**Directions:**
Reproduce exactly the lines from the top of the records below through the line holding "## The reference".

**Provided entries:**
####################

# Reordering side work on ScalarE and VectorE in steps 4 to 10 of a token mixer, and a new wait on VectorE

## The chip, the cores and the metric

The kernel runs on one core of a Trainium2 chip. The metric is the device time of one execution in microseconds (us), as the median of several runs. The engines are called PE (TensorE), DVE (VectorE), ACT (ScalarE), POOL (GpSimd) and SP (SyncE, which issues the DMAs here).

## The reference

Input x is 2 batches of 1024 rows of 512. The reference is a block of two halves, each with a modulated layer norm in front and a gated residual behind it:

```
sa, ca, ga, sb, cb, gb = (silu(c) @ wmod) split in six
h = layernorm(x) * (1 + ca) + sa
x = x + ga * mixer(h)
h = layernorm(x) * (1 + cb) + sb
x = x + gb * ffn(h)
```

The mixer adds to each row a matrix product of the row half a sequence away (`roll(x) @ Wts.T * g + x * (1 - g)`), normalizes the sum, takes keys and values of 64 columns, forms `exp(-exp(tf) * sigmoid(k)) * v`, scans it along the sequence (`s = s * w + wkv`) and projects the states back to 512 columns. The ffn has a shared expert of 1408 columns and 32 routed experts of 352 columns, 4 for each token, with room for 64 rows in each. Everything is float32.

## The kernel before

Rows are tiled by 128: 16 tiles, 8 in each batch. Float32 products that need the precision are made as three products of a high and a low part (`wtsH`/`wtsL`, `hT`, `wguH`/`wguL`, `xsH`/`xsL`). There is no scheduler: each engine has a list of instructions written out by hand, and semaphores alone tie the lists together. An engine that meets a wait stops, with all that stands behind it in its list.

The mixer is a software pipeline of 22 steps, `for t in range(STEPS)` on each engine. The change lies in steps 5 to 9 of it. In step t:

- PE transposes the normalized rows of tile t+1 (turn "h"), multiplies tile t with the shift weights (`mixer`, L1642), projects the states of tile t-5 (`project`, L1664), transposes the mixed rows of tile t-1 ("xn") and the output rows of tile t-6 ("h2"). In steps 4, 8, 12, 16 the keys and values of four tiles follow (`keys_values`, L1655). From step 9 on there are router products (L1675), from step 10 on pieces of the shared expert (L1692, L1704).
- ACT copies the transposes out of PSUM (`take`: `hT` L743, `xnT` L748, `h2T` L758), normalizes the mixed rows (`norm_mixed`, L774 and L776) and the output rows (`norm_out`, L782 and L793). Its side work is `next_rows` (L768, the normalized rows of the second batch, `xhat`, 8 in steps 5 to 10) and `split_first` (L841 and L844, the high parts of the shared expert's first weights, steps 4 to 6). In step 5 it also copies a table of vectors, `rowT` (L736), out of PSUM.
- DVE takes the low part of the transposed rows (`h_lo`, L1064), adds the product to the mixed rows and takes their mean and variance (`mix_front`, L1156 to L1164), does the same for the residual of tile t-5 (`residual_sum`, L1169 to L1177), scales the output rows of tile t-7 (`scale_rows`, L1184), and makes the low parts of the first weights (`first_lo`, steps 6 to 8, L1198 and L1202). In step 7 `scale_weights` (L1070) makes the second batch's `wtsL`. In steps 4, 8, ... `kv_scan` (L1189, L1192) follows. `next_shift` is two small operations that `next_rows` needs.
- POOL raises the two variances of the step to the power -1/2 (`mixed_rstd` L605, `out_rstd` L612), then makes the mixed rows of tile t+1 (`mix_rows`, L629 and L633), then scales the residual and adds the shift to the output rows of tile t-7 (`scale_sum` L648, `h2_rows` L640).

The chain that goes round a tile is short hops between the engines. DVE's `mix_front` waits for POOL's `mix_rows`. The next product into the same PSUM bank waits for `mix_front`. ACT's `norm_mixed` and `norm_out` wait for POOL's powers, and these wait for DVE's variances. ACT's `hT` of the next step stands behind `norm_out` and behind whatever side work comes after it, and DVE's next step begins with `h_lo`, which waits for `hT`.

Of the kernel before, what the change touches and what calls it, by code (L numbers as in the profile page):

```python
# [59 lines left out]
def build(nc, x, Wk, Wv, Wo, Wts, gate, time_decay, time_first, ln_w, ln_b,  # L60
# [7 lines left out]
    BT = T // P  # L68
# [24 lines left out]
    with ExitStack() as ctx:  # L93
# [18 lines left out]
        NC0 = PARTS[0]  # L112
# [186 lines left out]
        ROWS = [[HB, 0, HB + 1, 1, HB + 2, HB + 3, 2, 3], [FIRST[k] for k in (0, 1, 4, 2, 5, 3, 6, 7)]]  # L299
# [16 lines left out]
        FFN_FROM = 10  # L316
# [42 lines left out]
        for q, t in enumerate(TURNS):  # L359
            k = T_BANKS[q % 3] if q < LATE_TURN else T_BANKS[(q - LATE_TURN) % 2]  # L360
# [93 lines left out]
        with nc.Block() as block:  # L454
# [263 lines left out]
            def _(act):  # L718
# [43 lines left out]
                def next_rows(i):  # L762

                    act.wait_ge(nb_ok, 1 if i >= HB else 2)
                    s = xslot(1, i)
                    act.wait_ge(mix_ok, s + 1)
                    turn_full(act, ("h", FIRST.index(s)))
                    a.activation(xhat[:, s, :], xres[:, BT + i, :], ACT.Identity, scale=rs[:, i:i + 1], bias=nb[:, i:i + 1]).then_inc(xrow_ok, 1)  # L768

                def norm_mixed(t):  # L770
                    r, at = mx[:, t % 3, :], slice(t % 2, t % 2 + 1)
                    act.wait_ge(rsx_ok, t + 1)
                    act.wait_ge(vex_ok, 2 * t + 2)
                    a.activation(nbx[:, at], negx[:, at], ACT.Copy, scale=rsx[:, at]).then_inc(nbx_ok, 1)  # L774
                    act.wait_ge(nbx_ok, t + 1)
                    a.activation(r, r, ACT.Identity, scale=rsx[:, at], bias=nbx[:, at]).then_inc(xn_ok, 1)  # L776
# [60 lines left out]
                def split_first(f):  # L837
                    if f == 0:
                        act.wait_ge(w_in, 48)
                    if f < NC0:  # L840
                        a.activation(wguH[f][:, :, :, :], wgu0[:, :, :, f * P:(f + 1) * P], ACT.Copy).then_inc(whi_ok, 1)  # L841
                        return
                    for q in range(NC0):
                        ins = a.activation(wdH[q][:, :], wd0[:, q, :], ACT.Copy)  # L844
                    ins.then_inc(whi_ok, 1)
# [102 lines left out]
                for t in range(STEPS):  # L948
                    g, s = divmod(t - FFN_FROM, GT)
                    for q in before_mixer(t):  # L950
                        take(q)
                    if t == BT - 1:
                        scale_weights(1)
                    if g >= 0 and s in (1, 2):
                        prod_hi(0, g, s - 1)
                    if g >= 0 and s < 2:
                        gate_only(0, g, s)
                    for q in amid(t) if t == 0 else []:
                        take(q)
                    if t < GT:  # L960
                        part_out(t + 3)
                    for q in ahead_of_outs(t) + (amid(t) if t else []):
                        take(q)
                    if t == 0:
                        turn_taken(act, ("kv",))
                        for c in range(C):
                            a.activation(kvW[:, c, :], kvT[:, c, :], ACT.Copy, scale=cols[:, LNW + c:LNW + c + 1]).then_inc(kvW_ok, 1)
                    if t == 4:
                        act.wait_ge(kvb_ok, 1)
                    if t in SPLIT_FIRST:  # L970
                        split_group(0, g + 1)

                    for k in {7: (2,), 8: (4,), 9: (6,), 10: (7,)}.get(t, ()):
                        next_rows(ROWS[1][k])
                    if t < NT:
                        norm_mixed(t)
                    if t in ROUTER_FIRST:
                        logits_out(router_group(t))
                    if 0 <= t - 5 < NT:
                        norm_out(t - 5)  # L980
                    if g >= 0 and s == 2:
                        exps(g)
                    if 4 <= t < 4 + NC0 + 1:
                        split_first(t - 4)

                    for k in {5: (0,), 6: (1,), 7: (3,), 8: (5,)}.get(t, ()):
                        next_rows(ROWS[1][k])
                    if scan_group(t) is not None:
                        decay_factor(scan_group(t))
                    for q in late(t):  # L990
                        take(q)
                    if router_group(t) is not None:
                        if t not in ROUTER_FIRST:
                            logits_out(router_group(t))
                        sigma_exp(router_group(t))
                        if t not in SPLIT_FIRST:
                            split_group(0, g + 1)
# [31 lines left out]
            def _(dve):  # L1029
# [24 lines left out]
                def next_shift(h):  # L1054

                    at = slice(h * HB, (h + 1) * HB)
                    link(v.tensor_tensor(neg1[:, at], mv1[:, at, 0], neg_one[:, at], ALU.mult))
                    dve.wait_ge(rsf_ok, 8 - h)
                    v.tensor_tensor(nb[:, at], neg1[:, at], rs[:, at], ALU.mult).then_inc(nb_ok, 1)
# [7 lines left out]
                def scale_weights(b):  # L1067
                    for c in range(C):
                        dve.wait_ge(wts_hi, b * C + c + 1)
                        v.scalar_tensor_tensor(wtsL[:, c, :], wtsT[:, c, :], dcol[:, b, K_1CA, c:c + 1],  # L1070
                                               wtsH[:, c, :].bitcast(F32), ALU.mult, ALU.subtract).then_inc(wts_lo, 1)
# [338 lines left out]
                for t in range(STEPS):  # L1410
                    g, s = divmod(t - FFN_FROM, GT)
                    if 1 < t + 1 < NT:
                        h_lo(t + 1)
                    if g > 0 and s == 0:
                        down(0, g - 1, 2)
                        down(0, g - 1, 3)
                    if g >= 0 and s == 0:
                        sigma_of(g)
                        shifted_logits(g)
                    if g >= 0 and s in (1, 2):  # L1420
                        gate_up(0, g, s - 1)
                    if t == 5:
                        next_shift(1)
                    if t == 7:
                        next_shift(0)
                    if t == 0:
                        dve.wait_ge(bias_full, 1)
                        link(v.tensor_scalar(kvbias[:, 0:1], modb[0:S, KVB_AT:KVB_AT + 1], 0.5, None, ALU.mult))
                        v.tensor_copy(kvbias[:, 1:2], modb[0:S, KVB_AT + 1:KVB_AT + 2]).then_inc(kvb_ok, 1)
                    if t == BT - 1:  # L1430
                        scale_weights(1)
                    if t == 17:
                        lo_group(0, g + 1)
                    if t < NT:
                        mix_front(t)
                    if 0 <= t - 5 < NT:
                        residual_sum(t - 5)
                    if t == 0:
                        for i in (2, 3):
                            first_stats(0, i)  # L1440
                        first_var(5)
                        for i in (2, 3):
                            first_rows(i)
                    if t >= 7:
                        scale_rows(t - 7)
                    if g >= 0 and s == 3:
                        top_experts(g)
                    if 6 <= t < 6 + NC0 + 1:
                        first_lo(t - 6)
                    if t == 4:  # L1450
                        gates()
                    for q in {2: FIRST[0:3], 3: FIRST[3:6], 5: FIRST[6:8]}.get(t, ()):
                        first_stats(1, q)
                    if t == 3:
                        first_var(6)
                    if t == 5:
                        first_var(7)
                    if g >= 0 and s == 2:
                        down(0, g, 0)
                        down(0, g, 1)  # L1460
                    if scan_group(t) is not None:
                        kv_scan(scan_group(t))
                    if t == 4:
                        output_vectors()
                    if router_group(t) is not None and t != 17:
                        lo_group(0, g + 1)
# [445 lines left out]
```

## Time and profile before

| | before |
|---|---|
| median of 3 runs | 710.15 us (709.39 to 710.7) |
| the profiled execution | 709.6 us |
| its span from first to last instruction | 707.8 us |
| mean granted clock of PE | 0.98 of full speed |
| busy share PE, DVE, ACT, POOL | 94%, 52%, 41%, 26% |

####################

**Answer box:**
# Reordering side work on ScalarE and VectorE in steps 4 to 10 of a token mixer, and a new wait on VectorE

## The chip, the cores and the metric

The kernel runs on one core of a Trainium2 chip. The metric is the device time of one execution in microseconds (us), as the median of several runs. The engines are called PE (TensorE), DVE (VectorE), ACT (ScalarE), POOL (GpSimd) and SP (SyncE, which issues the DMAs here).

## The reference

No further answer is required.